The last area of analysis as far as visual models are concerned, concerns the functionality linked to correlations: graphs that have the objective of correlating and visualizing the correspondences between two or more parameters. Within this macro-category there are, as usual, more common visual models such as the scatterplot, the strong point of statistics, up to representations such as heatmap or, again, slope chart. Among the various graphs, those related to correlations are those with the possibility of incorporating the largest number of data points.

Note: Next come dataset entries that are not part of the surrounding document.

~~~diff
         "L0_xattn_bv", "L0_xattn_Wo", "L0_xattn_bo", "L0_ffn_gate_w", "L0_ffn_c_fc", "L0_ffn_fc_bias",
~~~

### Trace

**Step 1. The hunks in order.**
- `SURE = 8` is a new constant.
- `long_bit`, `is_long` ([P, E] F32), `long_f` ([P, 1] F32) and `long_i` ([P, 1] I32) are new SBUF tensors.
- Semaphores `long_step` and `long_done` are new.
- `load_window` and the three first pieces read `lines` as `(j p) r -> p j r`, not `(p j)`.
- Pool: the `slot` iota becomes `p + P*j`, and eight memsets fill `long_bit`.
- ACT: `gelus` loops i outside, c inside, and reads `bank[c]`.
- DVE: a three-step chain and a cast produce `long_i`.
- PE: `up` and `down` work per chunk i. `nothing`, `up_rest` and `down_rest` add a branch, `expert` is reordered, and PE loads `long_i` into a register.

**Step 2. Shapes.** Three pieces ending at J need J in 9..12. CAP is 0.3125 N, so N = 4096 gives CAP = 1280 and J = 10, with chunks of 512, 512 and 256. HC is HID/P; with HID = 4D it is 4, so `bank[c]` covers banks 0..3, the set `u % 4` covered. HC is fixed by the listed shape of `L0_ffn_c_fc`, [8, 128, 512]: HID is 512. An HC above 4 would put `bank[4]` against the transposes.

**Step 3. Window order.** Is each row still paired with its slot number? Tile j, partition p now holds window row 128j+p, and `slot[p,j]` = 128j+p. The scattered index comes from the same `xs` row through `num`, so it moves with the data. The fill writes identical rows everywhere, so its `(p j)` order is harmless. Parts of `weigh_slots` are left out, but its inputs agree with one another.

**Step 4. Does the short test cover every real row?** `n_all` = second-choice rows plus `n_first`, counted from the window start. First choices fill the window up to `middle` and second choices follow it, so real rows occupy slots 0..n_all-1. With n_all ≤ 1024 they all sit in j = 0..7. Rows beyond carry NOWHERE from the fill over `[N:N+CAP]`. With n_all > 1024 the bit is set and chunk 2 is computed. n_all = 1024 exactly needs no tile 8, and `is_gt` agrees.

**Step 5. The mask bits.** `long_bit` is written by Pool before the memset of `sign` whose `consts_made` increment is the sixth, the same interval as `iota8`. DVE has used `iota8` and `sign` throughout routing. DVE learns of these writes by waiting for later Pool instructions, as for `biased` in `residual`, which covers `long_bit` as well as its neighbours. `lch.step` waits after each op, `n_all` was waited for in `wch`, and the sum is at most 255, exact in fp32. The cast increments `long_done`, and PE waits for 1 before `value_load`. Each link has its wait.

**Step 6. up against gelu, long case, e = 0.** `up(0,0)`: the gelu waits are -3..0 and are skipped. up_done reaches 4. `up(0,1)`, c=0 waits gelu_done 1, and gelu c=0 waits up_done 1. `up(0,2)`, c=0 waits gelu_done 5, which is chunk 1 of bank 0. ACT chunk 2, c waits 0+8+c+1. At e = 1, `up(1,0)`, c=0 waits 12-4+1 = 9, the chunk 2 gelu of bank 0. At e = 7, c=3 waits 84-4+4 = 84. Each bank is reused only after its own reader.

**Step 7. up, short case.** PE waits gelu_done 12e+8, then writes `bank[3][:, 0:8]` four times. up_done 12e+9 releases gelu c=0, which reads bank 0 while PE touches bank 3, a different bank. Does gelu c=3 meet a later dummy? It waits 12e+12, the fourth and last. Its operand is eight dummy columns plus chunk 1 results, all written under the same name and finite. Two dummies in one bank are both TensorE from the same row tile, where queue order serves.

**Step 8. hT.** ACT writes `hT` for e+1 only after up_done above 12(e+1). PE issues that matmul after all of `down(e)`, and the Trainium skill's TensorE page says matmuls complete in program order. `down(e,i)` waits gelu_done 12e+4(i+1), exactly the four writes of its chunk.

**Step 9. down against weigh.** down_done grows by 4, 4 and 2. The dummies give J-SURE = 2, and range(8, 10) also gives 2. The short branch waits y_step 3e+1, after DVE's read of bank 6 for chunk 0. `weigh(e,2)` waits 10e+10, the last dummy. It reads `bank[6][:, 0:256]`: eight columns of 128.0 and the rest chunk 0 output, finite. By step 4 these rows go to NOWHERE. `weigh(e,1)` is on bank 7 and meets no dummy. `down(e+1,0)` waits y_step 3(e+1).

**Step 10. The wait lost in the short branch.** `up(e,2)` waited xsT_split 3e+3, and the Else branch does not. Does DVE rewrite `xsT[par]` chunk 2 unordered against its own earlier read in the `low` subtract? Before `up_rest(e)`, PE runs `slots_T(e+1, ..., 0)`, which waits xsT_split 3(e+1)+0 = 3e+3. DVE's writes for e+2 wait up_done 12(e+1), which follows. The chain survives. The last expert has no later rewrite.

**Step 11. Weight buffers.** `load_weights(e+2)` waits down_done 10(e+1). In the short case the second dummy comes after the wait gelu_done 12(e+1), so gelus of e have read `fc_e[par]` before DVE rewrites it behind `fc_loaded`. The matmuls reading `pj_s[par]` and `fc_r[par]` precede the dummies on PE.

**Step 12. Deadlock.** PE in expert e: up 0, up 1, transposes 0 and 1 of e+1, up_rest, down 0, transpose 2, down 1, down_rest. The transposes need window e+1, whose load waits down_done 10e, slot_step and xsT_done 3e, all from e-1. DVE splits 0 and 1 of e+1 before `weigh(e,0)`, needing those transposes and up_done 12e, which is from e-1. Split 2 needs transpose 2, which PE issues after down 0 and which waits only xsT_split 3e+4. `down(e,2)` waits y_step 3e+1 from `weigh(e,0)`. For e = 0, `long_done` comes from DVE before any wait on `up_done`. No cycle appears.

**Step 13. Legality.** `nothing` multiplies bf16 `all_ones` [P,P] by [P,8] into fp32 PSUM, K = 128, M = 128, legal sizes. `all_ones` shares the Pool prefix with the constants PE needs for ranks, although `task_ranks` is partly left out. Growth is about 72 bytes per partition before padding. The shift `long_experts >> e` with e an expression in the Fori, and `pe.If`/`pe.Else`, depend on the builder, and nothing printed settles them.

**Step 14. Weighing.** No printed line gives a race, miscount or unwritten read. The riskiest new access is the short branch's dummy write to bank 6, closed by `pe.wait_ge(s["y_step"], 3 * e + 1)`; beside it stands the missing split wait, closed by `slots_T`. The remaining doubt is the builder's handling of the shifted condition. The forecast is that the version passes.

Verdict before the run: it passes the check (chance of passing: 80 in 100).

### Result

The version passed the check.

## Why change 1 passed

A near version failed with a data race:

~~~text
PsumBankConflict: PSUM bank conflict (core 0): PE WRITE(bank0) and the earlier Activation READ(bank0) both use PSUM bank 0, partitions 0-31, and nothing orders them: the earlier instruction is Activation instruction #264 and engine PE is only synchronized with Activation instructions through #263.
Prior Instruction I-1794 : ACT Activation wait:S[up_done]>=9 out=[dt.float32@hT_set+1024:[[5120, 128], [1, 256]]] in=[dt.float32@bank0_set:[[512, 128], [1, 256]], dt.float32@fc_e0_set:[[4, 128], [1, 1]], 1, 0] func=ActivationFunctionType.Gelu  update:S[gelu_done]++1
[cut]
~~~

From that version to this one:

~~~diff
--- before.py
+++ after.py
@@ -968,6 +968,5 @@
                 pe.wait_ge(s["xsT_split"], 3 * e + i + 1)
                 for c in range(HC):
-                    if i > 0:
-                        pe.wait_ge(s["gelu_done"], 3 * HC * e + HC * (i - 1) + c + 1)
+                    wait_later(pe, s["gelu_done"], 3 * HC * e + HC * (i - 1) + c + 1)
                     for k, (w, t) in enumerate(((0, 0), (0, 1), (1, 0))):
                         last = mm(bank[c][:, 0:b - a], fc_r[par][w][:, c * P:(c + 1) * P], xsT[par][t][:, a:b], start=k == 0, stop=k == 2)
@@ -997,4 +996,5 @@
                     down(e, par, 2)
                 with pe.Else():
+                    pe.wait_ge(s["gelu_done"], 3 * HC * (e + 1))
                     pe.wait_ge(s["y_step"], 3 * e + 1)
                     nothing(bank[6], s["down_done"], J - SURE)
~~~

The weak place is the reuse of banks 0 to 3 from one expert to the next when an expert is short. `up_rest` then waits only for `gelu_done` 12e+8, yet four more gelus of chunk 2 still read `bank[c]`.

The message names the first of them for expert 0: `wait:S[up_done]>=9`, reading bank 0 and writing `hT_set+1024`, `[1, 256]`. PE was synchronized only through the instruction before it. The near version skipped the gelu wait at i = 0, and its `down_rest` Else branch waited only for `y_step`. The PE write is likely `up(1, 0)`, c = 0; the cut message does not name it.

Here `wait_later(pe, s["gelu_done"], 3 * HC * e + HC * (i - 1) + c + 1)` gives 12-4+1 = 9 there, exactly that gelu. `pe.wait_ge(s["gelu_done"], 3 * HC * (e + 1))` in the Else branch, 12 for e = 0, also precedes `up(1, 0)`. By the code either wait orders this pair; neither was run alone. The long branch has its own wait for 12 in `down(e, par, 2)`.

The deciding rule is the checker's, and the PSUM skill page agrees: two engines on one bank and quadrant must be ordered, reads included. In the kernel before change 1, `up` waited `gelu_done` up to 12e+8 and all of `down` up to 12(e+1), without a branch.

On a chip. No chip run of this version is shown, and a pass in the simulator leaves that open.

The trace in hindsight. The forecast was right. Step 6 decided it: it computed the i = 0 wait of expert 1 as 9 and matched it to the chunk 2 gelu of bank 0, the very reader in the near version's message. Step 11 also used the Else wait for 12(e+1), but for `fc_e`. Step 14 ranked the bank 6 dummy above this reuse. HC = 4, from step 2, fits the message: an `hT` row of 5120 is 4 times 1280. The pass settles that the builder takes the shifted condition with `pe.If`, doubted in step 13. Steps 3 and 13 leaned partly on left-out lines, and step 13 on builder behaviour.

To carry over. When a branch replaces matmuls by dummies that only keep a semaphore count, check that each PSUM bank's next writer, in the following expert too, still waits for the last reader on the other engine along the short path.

points: taking as an example a heatmap, through the simple use of chromes it is possible to aggregate a huge amount of data, making it visible even in very small size.

In this case, the mode of representation of the underlying grid can vary significantly from one model to another; looking at the heatmap, it is clear that the grid has been completely eliminated, without affecting the overall readability of the graph, thanks to the very tabular shape of the visual model. This is a very different matter for a scatterplot, for example; in this case, the previous features, such as the time axis, are not used to eliminate the grid, but rather the grid is rendered in its entirety, with the right precautions necessary to avoid making it heavy, such as the use of gray instead of solid black. A further difficulty encountered in designing a scatterplot for small size was the possibility of encountering a particularly wide range of data, which does not allow a linear and consequential display for the different values on the axis: to solve this problem, it is extremely convenient to use secondary labels that go to shape the underlying grid making it more appropriate and functional to the communication objectives, as well as significantly increasing the overall readability of the chart, otherwise compromised. Turning finally to the slope chart: the greatest difficulty encountered in designing a representation based on this visual model was the clear inclusion of the categories covered in the chart in question. In the visualization shown here, a bracket was used that includes several labels for extremely close points. In other cases, however, the structure of the data itself, based on a ranking and not a percentage, made the visualization easier because of the values on the axes. Here color plays a key role in coding the data, which is the increase or decrease from the initial point.